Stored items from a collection
_ _ _ _

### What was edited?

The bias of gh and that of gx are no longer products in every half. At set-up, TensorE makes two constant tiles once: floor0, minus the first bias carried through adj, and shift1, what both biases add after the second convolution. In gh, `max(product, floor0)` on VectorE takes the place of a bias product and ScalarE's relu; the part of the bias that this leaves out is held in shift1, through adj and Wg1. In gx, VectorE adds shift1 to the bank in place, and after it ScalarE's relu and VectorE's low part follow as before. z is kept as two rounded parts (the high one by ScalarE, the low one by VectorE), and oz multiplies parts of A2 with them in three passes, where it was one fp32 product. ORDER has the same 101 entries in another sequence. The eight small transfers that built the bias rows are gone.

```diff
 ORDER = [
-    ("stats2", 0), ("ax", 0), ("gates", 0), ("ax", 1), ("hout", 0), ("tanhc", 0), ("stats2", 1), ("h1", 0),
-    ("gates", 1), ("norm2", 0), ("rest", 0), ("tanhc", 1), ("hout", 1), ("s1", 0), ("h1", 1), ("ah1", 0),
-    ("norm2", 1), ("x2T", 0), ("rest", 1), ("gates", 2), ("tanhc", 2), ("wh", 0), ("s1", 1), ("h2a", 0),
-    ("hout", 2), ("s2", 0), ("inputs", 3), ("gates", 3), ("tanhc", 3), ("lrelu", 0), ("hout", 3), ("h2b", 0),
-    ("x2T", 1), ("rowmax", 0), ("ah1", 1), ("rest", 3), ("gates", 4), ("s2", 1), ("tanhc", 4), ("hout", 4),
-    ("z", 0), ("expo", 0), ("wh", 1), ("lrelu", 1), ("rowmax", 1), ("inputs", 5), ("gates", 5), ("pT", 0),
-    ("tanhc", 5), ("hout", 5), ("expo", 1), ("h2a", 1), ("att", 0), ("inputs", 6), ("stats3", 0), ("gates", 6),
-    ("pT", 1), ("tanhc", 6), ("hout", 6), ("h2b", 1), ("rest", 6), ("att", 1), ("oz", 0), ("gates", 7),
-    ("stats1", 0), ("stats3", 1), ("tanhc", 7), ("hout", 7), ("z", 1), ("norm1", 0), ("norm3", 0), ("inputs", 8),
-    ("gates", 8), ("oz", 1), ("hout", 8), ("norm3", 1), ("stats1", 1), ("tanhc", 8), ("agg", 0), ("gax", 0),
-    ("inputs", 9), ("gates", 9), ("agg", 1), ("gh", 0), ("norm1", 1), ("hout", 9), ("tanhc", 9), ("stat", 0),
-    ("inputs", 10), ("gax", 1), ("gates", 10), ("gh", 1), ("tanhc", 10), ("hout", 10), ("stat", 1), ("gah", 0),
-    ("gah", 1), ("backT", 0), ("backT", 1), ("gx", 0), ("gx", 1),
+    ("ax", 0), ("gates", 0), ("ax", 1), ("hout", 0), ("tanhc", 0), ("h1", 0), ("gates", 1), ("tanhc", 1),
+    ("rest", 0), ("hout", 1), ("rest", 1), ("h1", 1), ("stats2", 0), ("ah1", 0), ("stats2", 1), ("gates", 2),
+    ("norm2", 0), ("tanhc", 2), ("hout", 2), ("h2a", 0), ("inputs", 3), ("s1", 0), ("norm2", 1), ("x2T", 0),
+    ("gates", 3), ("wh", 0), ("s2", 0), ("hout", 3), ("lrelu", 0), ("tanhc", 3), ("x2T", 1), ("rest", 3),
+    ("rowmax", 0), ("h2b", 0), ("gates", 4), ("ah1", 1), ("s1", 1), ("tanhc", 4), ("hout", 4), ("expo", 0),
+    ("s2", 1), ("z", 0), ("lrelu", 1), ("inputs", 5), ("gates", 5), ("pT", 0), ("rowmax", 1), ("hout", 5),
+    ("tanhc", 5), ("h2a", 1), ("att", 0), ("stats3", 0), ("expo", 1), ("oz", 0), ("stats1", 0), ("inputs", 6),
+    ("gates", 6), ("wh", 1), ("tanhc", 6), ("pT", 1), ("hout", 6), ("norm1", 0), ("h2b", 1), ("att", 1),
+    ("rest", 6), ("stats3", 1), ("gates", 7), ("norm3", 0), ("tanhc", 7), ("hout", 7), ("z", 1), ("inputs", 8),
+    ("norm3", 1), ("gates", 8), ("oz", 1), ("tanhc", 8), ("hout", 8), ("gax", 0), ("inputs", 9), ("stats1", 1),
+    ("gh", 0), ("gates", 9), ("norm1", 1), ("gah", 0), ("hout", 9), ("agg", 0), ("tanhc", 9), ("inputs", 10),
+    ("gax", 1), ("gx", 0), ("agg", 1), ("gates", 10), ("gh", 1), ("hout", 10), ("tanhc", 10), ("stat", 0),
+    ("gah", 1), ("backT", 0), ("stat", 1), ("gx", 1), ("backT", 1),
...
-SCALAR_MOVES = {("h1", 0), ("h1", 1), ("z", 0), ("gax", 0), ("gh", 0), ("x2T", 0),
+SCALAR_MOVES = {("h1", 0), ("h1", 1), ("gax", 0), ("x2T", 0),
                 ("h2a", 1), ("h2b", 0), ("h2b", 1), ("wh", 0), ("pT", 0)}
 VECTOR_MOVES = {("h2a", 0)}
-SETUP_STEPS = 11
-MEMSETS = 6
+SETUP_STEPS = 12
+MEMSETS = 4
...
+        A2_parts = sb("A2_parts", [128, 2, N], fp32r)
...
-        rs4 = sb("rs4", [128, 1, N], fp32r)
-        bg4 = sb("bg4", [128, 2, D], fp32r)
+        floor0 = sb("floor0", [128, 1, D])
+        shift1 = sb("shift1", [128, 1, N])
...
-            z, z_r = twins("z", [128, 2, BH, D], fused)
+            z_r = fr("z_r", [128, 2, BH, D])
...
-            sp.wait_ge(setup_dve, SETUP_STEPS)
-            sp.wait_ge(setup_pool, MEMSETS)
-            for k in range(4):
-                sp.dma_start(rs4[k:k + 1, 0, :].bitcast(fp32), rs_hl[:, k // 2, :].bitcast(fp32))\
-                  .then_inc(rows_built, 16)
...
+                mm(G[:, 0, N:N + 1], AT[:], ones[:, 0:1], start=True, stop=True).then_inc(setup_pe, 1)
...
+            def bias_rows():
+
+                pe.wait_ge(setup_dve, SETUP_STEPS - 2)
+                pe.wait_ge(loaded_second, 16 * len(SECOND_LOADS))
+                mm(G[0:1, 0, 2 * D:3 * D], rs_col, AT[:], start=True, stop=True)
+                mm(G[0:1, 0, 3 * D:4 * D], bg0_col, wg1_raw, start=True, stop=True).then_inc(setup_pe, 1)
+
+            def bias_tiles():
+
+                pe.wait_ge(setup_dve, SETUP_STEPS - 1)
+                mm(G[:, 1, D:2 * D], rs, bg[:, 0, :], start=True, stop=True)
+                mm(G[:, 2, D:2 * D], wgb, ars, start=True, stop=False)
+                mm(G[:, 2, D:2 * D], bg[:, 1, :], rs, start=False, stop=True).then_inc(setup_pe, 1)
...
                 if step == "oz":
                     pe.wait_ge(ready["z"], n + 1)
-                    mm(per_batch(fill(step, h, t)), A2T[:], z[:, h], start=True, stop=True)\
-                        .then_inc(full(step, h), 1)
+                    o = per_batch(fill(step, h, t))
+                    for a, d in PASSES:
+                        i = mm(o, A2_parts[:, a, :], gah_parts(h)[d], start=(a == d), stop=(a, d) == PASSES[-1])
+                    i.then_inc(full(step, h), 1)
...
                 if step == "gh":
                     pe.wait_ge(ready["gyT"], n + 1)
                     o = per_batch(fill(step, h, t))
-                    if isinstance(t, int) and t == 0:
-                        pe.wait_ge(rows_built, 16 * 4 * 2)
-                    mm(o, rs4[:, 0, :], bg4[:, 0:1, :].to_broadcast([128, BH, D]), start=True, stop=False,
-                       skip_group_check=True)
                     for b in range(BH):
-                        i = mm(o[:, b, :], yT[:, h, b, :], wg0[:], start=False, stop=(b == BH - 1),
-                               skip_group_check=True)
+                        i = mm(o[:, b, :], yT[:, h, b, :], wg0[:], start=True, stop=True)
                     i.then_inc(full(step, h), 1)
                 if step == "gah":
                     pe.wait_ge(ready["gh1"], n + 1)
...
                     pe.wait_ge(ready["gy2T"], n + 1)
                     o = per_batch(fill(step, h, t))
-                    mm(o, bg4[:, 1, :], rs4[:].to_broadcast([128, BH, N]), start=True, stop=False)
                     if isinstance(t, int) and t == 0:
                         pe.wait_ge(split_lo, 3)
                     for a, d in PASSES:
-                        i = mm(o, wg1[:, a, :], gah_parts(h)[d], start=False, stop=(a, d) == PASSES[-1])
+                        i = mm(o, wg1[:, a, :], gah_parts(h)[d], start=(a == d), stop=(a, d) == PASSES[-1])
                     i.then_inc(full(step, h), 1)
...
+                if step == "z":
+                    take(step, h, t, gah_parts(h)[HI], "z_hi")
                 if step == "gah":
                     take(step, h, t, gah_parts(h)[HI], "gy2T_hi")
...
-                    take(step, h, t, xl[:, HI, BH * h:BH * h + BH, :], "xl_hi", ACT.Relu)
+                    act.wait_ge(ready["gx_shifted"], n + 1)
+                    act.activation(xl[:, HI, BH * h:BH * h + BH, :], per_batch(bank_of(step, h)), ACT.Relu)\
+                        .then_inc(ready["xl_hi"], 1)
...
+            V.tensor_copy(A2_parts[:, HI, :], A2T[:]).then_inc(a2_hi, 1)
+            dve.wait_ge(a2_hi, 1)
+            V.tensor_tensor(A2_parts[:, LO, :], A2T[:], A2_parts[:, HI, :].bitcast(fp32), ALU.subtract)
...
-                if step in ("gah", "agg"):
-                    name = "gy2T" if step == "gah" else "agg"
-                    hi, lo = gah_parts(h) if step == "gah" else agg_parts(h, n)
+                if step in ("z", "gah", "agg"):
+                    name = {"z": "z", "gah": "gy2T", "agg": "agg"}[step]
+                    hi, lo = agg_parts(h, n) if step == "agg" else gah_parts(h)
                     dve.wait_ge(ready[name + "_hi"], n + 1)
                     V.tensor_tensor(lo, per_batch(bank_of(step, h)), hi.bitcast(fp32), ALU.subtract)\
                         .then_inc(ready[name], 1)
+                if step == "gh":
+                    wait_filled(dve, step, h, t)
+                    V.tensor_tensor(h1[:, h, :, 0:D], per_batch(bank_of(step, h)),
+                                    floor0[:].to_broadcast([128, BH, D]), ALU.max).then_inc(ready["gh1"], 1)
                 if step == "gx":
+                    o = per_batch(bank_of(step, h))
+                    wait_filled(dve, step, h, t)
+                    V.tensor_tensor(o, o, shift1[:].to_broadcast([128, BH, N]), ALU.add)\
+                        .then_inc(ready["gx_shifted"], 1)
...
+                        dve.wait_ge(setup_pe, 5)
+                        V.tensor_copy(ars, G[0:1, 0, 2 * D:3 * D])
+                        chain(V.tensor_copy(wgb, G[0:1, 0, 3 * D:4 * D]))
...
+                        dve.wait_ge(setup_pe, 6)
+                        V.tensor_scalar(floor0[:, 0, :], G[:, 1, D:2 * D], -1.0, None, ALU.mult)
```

_ _ _ _

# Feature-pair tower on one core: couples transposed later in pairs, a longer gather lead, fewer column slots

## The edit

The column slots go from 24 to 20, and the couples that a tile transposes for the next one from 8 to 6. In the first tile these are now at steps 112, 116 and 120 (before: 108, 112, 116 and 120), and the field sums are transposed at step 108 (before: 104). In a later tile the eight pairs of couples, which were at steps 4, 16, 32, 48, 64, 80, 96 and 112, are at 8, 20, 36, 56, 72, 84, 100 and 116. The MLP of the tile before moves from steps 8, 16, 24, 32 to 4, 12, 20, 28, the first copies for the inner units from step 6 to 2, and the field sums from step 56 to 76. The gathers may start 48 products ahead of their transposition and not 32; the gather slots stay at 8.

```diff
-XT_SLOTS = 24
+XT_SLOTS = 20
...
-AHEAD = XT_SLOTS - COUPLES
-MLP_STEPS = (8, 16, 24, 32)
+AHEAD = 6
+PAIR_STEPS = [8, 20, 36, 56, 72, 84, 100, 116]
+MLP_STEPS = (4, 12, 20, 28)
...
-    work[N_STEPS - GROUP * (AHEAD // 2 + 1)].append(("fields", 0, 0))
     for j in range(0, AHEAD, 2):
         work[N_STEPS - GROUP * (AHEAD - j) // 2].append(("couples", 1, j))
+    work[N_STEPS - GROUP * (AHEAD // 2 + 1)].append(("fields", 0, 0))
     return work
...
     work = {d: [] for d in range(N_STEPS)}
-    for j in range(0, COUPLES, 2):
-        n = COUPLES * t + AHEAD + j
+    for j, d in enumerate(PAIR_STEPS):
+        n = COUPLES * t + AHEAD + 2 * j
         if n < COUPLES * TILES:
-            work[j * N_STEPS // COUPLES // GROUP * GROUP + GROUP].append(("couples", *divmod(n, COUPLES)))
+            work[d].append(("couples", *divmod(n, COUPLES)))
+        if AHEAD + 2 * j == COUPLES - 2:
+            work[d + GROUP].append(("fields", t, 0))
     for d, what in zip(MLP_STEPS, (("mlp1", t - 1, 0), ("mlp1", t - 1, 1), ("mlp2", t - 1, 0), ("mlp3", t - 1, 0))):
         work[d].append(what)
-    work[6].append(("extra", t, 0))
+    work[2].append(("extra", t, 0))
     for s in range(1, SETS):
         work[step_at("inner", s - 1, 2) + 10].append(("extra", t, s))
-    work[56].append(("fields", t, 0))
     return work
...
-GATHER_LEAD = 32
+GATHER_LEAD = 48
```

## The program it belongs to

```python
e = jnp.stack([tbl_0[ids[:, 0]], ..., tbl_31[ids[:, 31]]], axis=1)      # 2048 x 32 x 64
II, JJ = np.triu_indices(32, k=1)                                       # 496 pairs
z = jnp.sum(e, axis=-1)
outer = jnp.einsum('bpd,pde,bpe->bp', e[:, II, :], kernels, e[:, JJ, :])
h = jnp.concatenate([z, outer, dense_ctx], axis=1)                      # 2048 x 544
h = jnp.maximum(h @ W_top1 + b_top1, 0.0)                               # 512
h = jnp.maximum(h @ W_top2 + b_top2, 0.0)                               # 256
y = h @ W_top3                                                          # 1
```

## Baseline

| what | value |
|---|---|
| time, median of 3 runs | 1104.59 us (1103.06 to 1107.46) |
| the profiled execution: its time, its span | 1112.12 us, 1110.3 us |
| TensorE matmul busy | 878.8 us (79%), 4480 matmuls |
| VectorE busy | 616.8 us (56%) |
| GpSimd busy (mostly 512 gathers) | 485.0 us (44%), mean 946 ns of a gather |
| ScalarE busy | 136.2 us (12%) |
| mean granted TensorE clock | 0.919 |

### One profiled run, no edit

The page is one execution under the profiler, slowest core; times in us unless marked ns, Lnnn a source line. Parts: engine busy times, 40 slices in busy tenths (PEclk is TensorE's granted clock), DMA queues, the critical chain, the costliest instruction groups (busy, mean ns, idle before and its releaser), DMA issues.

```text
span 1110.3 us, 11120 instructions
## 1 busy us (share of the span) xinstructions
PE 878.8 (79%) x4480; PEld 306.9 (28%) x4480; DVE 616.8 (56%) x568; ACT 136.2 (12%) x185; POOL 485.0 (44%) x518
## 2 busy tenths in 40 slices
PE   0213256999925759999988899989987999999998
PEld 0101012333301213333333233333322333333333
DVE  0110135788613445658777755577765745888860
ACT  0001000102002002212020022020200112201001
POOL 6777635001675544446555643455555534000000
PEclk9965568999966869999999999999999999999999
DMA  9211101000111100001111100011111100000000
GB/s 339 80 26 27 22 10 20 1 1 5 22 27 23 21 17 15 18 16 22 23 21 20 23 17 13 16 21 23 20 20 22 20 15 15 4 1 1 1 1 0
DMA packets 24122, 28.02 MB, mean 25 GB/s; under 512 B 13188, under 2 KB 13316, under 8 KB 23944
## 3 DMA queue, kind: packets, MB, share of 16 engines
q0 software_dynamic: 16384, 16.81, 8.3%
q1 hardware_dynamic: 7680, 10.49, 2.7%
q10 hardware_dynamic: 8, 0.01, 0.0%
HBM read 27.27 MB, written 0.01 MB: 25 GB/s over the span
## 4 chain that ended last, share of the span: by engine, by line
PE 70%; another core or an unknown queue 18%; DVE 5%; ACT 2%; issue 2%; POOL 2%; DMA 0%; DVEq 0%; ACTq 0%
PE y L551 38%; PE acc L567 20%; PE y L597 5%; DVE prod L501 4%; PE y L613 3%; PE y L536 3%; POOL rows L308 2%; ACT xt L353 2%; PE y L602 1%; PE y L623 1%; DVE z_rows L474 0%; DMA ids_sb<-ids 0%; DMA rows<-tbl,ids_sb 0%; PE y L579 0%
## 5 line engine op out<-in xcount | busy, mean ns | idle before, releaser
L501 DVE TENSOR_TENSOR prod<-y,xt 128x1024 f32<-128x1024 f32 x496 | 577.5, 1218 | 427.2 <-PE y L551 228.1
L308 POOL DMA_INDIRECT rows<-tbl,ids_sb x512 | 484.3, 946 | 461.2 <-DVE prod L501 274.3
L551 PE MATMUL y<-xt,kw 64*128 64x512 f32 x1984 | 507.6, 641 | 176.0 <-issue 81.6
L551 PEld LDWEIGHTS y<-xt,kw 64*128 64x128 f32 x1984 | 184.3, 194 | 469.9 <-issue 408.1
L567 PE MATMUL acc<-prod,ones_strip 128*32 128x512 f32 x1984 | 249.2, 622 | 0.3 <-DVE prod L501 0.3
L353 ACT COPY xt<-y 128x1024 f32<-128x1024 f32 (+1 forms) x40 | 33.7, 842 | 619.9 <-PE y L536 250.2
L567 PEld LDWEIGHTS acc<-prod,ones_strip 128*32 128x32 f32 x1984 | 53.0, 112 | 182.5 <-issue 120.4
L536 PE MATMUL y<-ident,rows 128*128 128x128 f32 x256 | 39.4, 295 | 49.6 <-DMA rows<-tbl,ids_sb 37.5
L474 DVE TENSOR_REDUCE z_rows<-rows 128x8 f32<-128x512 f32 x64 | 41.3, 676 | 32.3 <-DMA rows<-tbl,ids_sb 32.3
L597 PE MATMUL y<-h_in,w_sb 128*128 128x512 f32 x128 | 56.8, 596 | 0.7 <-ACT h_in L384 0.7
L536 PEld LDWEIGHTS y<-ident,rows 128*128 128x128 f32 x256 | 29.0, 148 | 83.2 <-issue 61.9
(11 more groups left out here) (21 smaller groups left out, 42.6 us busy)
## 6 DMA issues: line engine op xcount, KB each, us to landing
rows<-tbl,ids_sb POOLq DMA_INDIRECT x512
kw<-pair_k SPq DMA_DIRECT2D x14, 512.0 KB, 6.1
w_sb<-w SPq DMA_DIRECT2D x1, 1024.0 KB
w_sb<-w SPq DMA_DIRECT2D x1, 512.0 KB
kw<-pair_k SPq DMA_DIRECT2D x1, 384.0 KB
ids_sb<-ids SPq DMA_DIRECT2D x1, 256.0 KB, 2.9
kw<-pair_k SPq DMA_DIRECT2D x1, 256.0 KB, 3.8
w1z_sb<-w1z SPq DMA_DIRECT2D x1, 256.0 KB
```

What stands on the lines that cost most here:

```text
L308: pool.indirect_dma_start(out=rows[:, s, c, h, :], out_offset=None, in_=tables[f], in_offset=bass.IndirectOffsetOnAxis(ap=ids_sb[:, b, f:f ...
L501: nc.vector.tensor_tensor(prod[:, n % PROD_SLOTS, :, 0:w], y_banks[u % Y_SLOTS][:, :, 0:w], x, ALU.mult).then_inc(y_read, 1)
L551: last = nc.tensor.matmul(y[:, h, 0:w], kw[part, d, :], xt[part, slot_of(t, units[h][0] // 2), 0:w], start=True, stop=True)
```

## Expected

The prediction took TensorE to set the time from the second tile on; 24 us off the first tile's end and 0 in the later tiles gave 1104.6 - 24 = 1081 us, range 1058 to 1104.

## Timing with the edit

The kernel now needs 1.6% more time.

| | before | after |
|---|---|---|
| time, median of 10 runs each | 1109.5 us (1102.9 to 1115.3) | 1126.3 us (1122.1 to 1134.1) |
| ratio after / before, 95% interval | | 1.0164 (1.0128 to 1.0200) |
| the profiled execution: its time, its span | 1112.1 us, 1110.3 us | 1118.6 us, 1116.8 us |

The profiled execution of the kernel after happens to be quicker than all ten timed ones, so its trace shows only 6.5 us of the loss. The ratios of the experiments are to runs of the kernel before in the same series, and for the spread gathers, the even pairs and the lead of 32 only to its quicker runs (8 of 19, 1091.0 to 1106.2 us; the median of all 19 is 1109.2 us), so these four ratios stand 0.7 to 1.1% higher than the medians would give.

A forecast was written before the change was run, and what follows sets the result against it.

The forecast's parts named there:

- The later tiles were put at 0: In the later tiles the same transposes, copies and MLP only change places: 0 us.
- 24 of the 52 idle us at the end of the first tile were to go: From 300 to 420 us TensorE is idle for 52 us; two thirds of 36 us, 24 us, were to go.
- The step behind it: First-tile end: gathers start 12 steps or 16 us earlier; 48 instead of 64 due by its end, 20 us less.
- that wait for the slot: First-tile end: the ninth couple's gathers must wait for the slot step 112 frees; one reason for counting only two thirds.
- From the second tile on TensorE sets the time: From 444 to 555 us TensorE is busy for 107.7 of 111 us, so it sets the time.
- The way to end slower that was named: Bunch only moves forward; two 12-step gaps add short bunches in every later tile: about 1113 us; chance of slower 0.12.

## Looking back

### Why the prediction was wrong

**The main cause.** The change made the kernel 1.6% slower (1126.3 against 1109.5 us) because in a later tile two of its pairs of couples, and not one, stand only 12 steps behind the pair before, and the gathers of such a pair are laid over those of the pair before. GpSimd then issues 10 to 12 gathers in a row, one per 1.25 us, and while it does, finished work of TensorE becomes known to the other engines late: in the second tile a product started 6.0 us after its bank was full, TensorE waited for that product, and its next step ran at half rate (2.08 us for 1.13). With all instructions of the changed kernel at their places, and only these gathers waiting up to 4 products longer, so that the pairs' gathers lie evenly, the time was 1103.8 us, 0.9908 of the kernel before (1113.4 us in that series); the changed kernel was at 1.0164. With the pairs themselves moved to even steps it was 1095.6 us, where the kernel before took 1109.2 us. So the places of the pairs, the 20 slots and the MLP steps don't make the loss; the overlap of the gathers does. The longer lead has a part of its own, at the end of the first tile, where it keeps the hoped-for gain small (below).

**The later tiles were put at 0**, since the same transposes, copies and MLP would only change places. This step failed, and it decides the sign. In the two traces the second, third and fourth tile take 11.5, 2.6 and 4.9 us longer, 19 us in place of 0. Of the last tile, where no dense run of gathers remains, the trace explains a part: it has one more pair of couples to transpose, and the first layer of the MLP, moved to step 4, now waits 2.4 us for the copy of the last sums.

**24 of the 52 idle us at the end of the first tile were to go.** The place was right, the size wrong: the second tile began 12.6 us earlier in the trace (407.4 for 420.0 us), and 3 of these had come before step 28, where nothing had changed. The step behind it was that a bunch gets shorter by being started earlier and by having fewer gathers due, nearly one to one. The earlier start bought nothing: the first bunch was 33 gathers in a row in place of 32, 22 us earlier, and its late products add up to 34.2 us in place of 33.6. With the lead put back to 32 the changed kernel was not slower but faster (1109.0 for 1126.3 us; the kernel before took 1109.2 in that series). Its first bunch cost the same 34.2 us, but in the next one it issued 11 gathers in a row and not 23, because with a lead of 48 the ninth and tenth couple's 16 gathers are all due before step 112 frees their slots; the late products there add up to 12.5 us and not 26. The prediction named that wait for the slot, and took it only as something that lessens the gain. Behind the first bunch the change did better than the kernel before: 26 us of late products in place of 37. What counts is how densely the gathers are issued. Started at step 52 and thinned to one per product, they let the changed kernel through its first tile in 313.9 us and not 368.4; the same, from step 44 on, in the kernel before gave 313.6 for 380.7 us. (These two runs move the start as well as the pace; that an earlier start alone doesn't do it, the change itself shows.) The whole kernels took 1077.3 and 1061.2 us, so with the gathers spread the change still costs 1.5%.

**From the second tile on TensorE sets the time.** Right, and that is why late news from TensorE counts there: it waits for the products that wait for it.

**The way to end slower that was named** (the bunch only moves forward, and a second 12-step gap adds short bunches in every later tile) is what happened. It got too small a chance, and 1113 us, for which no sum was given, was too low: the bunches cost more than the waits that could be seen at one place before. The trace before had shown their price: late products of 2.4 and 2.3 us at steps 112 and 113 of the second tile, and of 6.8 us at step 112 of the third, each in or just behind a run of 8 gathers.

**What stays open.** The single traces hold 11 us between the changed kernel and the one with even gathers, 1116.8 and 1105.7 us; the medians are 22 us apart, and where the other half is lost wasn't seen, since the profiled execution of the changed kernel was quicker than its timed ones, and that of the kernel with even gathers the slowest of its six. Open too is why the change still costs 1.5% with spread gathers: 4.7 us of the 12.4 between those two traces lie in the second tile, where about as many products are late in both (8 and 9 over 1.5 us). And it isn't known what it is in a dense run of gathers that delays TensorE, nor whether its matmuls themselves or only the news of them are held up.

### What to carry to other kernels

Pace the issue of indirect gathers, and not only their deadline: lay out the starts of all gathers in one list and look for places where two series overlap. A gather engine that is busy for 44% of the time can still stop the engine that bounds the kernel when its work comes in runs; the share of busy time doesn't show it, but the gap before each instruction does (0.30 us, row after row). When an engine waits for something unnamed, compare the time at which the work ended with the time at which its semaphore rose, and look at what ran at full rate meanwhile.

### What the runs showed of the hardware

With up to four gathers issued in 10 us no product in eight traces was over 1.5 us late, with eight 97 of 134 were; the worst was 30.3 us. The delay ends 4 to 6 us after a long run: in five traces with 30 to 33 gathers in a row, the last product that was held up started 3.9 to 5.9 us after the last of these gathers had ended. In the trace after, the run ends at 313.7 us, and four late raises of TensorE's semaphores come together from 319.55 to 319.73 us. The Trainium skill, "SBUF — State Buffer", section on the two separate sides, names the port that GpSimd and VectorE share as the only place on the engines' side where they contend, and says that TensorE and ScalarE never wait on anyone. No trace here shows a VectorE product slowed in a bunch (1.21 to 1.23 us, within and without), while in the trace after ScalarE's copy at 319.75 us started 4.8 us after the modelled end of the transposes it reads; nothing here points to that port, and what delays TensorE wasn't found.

_ _ _ _

# Your assignment
Filter the records above down to the lines that hold the string "rest".

# Answer to the exercise
-    ("gates", 1), ("norm2", 0), ("rest", 0), ("tanhc", 1), ("hout", 1), ("s1", 0), ("h1", 1), ("ah1", 0),
-    ("norm2", 1), ("x2T", 0), ("rest", 1), ("gates", 2), ("tanhc", 2), ("wh", 0), ("s1", 1), ("h2a", 0),
-    ("x2T", 1), ("rowmax", 0), ("ah1", 1), ("rest", 3), ("gates", 4), ("s2", 1), ("tanhc", 4), ("hout", 4),
-    ("pT", 1), ("tanhc", 6), ("hout", 6), ("h2b", 1), ("rest", 6), ("att", 1), ("oz", 0), ("gates", 7),
+    ("rest", 0), ("hout", 1), ("rest", 1), ("h1", 1), ("stats2", 0), ("ah1", 0), ("stats2", 1), ("gates", 2),
+    ("gates", 3), ("wh", 0), ("s2", 0), ("hout", 3), ("lrelu", 0), ("tanhc", 3), ("x2T", 1), ("rest", 3),
+    ("rest", 6), ("stats3", 1), ("gates", 7), ("norm3", 0), ("tanhc", 7), ("hout", 7), ("z", 1), ("inputs", 8),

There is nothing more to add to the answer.